*** Opening of Records shown ***

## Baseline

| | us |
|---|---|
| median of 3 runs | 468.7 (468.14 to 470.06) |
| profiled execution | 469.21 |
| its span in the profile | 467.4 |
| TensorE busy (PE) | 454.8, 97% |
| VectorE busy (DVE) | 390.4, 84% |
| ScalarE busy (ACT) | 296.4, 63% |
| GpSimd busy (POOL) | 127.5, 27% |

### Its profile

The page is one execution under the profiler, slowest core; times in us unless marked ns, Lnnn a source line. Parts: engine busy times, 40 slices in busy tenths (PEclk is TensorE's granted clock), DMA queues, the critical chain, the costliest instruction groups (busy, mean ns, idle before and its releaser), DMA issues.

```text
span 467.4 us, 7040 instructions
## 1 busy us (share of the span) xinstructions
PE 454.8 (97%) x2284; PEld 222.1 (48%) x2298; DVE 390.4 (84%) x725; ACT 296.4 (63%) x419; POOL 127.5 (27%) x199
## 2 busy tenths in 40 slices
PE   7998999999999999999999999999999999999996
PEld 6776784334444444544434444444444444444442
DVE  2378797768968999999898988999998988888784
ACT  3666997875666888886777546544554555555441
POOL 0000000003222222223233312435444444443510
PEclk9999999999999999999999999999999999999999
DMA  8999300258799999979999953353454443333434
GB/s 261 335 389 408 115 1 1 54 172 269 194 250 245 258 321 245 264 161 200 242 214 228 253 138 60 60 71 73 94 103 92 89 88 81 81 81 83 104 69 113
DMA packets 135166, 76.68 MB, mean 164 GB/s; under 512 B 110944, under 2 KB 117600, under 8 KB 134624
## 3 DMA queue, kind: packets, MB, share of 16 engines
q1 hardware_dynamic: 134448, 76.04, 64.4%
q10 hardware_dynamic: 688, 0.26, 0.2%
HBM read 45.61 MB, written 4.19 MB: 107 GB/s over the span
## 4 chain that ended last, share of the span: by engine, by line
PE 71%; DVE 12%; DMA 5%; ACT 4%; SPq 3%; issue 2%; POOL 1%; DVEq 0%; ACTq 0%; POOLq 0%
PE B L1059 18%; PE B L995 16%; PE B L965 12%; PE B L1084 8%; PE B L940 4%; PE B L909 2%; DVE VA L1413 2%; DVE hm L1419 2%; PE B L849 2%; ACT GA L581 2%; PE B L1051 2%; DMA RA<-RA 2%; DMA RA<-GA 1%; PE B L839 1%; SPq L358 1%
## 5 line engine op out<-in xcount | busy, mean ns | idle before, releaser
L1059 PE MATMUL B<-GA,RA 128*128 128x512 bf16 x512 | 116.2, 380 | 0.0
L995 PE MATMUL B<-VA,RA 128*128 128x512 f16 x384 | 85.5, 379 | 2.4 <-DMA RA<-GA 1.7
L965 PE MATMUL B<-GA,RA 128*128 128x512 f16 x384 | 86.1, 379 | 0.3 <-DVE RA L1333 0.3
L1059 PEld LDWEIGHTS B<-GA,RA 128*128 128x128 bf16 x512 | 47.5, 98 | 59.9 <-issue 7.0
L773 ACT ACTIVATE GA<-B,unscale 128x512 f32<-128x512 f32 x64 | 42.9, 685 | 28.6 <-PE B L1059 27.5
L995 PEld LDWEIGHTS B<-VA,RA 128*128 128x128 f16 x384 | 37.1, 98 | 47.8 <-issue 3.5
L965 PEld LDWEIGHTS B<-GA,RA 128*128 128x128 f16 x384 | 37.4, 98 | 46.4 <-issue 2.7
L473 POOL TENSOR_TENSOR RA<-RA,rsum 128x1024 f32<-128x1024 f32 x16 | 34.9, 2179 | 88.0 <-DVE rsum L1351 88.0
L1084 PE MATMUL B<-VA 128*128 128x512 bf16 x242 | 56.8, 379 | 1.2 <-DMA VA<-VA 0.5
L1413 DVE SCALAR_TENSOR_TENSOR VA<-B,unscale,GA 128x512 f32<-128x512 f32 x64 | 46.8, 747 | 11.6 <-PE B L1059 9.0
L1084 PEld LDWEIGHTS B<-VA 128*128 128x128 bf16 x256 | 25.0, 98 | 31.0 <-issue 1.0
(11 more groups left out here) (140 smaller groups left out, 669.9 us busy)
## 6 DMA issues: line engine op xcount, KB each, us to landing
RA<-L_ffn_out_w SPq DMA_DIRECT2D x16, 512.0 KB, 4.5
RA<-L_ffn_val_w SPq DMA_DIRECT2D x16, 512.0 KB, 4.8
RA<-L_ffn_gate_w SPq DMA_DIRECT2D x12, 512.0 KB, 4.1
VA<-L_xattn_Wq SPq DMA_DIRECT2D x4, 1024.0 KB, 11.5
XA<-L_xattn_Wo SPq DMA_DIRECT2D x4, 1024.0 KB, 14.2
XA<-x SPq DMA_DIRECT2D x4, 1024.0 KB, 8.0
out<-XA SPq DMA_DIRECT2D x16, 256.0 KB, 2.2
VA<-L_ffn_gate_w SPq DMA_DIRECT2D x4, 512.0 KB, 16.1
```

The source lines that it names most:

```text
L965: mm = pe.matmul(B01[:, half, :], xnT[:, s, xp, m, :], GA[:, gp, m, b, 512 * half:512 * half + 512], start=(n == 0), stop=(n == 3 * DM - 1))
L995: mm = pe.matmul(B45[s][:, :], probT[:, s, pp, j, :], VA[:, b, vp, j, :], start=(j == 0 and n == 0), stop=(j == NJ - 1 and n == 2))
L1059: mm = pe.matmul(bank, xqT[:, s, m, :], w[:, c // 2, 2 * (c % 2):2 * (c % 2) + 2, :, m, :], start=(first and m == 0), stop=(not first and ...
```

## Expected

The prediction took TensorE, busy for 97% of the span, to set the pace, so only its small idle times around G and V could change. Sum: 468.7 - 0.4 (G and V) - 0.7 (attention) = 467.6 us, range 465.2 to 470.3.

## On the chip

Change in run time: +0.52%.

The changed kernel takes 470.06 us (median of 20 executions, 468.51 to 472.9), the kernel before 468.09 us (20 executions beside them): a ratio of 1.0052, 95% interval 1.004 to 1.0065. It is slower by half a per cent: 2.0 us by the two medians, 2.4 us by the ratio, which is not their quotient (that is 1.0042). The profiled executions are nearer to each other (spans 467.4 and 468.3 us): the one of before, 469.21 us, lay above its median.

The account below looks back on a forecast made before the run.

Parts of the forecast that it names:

*** Close of Records shown ***

Task to carry out —
Give back the entries above exactly as they are, from their first line through the line that contains "### Its profile", both included, with nothing else.

Output for this task —
## Baseline

| | us |
|---|---|
| median of 3 runs | 468.7 (468.14 to 470.06) |
| profiled execution | 469.21 |
| its span in the profile | 467.4 |
| TensorE busy (PE) | 454.8, 97% |
| VectorE busy (DVE) | 390.4, 84% |
| ScalarE busy (ACT) | 296.4, 63% |
| GpSimd busy (POOL) | 127.5, 27% |

### Its profile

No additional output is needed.